Markante Laborbefunde wie die Erhöhung des Substanz P-Wertes im Liquor cerebrospinalis sowie die Erniedrigung von Serotonin- und Tryptophan-Werten in Serum und Liquor bei Betroffenen seien derzeit nur wissenschaftlich, aber noch nicht klinisch relevant, sagte Pongratz.

Neuroendokrinologische Untersuchungen ergaben, daß bei der chronischen Streßreaktion, die eine Fibromyalgie begleitet, hypothalamische CRH-produzierende Neuronen aktiviert werden. CRH (Corticotropin Releasing Hormon) bewirkt nicht nur die Ausschüttung von Zytokinen, es führt in größeren Mengen auch zu Ängstlichkeit und Depression. Dies könne möglicherweise die häufig bei Fibromyalgie auftretenden psychischen Auffälligkeiten erklären.
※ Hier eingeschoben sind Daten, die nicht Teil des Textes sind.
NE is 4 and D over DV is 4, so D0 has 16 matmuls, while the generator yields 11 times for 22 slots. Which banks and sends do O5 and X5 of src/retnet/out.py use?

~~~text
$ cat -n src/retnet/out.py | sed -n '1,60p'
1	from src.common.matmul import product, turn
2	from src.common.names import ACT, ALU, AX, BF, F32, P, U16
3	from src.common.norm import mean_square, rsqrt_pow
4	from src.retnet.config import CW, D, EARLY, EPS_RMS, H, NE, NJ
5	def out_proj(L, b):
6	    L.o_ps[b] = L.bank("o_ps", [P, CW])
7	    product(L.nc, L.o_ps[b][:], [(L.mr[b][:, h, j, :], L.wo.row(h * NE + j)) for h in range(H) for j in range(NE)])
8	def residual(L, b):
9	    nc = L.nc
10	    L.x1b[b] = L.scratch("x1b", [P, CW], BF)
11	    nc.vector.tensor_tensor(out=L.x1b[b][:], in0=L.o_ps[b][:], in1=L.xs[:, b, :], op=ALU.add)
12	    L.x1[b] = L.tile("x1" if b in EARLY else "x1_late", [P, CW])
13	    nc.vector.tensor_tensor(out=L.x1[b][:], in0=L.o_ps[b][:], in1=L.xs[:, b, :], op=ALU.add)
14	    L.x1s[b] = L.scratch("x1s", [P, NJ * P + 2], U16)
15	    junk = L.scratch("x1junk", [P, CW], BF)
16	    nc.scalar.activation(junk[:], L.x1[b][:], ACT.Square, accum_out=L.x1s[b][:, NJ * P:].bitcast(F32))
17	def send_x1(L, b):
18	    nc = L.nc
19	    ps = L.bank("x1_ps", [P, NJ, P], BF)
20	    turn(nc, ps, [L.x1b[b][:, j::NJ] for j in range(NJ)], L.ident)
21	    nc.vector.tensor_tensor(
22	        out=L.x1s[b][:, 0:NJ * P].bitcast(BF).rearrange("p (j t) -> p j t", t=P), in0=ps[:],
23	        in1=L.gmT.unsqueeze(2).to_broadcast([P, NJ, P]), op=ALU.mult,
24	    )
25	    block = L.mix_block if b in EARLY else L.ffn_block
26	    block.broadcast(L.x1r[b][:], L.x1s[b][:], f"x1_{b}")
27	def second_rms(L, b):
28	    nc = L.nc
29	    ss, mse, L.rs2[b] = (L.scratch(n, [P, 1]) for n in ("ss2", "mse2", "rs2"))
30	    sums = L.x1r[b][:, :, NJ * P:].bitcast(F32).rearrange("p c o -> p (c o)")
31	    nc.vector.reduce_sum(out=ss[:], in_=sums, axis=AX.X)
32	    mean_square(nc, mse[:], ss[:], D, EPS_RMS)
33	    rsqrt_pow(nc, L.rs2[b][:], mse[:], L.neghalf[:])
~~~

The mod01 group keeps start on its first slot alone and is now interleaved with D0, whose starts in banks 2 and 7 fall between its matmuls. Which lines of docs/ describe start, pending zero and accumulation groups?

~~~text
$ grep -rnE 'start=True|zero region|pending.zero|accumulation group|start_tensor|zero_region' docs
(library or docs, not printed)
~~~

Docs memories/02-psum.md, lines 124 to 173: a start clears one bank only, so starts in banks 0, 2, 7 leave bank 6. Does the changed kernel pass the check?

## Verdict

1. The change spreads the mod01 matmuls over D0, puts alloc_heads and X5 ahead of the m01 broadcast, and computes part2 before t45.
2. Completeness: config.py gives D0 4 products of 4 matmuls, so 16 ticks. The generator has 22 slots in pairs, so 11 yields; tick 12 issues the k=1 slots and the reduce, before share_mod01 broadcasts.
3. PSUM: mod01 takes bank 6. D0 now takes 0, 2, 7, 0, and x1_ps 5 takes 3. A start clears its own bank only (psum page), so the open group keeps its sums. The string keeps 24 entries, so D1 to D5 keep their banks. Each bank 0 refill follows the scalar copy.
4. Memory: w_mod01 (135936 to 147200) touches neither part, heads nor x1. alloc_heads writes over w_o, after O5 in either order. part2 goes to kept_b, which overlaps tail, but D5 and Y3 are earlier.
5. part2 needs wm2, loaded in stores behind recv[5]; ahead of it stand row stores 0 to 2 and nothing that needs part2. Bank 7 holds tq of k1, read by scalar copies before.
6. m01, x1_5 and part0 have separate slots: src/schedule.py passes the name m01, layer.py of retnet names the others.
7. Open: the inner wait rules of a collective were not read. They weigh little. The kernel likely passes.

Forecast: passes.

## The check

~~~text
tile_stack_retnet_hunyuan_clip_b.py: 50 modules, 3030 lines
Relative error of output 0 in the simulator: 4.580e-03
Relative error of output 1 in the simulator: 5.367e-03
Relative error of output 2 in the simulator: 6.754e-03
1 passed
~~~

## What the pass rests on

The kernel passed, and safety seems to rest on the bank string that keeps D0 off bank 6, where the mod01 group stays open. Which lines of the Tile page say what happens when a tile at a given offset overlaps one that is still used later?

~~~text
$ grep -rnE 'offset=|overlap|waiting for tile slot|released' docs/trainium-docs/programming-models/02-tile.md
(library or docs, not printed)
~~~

Die gegenwärtig wahrscheinlichste Interpretation aller Einzelbefunde bei Fibromyalgie-Patienten bestehe darin, daß aus chronischen Muskelschmerzen über spinale und supraspinale Mechanismen ein generalisiertes Muskelschmerzsyndrom entsteht und sich verselbständigt, sagte Pongratz .



STICHWORT

ACR-Kriterien für Fibromyalgie

Den Klassifikationskriterien des American College of Rheumatology (ACR) zufolge bestehen bei Fibromyalgie ausgedehnte generalisierte Schmerzen, die mindestens drei Monate bestanden haben. An mindestens elf von 18 Schmerzpunkten (Tenderpoints) treten Druckschmerzen auf. Generalisierte Schmerzen sind dadurch gekennzeichnet, daß sie in beiden Körperhälften lokalisiert sind, im Ober- und Unterkörper und im Bereich des Achsenskeletts (HWS, BWS oder tief sitzende Kreuzschmerzen).